[Excerpted data]
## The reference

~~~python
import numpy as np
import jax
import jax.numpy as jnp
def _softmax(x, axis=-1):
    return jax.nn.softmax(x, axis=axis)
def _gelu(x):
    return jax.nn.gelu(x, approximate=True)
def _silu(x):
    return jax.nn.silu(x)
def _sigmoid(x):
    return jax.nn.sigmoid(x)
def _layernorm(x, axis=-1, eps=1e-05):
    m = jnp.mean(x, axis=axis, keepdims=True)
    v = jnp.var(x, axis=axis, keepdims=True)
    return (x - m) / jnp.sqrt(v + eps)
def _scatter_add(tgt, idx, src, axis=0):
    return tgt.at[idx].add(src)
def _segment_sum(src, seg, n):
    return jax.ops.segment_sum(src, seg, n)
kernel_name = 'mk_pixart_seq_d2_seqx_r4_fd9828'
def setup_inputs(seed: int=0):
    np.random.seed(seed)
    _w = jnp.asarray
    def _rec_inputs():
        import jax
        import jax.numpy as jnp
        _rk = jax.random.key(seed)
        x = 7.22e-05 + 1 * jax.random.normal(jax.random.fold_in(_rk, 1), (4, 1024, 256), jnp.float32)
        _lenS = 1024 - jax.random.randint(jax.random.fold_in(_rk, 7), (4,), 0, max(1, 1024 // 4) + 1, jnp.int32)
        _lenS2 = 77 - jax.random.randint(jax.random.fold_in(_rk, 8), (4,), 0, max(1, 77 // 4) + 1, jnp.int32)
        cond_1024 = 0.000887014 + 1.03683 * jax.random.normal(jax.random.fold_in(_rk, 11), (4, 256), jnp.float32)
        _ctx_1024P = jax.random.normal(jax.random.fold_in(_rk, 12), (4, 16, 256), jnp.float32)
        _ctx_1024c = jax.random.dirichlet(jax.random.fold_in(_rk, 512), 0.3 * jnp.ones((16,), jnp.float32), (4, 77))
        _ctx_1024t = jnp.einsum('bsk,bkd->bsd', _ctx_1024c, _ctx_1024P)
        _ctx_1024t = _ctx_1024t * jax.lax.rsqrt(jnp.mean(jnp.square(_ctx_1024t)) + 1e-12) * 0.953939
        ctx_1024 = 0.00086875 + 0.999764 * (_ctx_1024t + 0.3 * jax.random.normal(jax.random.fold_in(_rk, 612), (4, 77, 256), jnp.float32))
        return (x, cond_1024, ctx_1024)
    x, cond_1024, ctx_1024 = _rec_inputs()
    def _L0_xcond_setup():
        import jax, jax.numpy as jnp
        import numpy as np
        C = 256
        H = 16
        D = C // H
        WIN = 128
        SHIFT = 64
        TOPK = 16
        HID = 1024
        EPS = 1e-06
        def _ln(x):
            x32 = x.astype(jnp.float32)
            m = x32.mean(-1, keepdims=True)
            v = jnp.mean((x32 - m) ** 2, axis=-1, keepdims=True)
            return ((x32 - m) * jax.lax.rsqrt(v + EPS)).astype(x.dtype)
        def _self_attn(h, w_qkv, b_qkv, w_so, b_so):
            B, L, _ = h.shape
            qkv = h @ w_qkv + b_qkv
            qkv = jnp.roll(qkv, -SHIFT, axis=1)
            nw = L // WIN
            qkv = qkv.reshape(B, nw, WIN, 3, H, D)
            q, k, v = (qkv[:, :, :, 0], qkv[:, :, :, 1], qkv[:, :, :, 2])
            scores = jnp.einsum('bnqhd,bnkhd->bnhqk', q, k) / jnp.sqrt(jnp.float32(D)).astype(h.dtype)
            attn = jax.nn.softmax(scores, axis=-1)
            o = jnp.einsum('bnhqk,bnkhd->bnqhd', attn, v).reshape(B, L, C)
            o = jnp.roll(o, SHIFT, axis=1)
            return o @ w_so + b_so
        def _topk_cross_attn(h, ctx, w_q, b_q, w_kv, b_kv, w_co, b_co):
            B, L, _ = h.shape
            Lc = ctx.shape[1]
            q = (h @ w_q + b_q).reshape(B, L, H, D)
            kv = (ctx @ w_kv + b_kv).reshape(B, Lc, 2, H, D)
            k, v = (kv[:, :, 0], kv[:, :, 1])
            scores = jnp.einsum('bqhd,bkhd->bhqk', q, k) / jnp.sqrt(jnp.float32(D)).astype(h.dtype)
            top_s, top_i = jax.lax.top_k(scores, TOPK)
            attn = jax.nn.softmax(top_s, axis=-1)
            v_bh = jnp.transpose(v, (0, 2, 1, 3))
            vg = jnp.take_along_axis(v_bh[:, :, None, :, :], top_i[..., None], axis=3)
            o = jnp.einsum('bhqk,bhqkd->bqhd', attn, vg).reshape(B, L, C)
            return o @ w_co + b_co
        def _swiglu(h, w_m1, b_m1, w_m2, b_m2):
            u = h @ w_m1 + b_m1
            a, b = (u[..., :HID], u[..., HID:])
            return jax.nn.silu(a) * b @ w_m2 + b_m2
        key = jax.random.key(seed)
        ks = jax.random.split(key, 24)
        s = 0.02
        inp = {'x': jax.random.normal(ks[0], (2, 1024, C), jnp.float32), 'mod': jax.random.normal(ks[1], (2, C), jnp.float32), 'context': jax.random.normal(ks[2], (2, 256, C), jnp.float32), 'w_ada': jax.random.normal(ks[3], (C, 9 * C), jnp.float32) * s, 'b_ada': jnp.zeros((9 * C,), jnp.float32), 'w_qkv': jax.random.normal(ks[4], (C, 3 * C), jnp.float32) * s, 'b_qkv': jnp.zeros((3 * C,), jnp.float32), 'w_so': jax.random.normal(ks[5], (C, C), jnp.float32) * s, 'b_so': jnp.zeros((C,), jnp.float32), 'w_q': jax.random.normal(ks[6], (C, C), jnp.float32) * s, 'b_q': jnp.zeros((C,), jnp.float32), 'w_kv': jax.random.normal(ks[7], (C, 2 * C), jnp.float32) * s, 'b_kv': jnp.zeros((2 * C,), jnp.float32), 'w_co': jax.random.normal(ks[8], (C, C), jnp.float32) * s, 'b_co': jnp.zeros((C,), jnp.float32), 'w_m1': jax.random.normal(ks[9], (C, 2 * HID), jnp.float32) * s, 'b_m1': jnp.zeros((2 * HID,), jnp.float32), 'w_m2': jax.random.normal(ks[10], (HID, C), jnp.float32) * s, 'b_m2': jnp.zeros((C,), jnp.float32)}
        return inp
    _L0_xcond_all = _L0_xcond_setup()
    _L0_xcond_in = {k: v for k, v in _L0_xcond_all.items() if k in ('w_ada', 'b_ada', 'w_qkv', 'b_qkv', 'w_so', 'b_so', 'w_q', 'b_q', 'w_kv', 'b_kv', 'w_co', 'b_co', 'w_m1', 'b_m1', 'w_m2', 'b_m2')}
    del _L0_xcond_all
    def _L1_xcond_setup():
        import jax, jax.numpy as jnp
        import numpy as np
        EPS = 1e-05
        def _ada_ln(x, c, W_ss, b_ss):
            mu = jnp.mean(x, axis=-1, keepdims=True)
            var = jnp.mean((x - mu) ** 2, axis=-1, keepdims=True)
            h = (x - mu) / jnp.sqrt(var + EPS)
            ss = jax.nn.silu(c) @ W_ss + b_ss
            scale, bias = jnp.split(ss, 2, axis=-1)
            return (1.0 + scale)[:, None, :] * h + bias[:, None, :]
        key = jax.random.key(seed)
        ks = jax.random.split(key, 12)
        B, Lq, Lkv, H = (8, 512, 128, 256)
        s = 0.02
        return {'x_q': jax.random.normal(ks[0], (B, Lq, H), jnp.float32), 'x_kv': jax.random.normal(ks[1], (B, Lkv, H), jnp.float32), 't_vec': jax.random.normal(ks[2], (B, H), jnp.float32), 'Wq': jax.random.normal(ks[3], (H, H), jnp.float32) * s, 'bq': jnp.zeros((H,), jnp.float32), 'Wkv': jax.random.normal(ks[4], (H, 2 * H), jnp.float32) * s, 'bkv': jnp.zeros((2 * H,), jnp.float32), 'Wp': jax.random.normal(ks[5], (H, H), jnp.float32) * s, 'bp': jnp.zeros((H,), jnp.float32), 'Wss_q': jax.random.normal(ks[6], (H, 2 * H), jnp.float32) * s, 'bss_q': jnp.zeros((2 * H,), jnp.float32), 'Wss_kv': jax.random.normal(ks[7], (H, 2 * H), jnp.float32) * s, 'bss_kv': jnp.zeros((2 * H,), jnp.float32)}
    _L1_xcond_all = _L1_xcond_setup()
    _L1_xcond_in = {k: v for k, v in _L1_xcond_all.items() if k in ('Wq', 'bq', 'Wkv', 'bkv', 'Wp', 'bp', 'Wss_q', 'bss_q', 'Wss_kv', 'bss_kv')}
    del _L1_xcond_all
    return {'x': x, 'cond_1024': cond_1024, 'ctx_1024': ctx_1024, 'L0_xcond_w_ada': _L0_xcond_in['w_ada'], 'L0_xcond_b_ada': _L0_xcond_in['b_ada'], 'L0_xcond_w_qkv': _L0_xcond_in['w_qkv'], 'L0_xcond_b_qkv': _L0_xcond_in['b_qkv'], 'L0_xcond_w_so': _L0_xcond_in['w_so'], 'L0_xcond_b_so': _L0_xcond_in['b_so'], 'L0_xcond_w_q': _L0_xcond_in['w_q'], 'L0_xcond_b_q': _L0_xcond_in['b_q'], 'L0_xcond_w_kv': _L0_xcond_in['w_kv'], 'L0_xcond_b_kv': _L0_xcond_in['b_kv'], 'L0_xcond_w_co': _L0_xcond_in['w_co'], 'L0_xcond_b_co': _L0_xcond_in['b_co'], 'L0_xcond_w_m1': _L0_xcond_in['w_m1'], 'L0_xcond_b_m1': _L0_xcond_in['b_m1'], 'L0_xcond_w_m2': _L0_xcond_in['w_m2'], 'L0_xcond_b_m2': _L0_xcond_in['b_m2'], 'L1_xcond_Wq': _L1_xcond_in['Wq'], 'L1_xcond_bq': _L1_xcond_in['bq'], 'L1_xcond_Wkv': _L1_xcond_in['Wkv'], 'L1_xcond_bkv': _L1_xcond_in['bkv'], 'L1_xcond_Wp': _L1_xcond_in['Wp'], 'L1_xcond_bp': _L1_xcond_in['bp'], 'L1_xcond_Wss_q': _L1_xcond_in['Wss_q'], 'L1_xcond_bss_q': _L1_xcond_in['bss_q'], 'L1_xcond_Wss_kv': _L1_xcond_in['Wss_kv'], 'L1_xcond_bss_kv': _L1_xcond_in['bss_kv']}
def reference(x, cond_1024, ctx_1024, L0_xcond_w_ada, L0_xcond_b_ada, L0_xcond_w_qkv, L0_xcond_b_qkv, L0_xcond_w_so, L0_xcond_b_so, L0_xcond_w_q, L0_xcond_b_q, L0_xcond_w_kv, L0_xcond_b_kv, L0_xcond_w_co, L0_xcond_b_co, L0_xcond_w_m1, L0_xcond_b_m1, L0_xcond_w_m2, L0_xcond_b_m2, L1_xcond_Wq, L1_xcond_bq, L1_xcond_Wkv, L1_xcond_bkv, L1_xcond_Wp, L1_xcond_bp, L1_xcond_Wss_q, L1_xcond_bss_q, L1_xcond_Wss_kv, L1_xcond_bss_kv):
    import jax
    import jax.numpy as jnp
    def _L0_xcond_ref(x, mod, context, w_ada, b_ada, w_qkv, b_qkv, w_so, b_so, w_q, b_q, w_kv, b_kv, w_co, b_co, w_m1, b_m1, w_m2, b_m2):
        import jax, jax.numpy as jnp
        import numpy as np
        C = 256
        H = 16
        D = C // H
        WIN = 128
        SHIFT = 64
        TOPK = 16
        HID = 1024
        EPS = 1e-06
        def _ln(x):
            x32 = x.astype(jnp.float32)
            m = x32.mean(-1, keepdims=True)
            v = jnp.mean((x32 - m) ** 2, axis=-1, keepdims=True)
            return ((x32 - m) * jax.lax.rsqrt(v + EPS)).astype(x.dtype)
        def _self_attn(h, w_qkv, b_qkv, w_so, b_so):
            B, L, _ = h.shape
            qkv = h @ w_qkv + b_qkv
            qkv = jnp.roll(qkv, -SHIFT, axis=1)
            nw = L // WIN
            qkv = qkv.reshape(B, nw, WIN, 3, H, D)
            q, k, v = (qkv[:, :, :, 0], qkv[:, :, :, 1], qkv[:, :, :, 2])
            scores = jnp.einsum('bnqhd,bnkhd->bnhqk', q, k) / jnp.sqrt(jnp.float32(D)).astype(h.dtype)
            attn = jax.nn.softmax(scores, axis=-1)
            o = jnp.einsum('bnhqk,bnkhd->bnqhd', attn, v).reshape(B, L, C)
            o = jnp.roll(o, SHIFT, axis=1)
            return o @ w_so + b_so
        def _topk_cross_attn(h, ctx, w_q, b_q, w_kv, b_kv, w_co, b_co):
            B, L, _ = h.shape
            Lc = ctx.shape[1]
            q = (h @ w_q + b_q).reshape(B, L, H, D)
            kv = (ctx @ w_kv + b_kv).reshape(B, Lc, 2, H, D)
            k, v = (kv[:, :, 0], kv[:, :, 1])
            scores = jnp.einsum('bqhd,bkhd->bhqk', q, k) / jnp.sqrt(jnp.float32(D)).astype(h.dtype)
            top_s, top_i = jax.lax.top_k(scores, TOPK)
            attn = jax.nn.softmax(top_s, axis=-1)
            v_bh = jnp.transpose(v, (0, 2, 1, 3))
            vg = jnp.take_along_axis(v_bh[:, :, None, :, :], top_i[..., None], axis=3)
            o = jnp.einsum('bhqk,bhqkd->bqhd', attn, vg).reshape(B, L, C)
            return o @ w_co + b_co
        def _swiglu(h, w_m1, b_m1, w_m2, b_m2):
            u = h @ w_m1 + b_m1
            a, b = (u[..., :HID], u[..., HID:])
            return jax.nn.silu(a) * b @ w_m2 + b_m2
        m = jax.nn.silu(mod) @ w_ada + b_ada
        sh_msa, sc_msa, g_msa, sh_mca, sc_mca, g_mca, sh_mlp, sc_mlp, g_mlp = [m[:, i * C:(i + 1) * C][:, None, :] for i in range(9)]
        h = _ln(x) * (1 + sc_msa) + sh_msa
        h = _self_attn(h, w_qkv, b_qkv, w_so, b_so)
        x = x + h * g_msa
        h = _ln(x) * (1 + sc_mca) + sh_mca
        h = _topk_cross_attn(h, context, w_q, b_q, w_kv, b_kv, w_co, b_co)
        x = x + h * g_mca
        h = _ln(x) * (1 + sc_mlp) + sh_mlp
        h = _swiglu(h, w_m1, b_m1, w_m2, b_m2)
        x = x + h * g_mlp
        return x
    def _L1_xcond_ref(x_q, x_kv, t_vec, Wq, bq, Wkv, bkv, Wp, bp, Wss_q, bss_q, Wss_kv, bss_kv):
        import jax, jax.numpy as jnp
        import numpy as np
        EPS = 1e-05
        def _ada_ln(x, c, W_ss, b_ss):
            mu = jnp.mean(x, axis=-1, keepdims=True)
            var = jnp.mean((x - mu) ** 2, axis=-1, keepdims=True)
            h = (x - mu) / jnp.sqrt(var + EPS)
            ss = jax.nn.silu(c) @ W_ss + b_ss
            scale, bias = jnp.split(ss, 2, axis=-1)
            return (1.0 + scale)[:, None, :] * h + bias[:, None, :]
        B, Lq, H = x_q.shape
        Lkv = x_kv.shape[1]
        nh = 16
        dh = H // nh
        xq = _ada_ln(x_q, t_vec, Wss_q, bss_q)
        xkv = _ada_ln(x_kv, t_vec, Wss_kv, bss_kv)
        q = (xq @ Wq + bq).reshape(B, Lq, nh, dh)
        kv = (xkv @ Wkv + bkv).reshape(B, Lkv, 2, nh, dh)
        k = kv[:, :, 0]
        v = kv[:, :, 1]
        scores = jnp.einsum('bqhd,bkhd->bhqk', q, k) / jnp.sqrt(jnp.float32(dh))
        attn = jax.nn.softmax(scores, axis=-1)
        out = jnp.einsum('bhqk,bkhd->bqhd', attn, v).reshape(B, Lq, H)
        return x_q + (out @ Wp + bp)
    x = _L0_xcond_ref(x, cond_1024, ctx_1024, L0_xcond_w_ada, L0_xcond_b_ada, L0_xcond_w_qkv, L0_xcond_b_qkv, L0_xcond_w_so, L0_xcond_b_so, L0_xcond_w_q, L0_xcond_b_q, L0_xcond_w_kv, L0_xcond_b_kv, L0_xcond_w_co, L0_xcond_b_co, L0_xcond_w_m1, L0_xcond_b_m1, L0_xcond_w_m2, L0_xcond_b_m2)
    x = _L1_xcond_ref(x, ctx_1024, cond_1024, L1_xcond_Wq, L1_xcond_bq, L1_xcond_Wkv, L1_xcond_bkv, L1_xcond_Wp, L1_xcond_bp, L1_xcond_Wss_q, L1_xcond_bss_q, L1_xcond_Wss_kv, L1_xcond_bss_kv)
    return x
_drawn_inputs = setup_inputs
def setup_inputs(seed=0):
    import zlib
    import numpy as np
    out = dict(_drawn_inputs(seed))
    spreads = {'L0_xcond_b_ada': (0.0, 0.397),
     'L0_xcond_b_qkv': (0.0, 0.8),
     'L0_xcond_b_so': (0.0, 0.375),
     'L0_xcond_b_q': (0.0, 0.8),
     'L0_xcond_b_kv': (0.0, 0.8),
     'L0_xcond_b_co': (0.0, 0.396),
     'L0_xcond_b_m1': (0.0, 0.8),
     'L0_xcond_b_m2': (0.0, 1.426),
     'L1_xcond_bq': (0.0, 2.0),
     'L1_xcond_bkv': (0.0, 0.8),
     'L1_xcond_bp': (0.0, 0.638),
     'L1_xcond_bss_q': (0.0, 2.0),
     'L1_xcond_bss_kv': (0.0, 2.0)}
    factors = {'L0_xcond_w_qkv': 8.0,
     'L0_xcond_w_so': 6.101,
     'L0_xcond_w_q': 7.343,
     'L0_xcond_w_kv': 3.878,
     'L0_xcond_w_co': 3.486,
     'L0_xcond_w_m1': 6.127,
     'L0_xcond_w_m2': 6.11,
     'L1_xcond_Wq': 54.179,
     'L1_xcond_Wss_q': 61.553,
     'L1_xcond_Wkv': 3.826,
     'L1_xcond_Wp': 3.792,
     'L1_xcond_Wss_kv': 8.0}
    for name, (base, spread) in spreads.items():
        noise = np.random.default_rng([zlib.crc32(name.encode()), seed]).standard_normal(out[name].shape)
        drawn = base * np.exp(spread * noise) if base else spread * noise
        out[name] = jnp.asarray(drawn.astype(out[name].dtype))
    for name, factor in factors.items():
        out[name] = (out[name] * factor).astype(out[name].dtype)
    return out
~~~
[/Excerpted data]
= Try it =
From the entries above, copy every line that holds the word "noise".

= Output below =
        noise = np.random.default_rng([zlib.crc32(name.encode()), seed]).standard_normal(out[name].shape)
        drawn = base * np.exp(spread * noise) if base else spread * noise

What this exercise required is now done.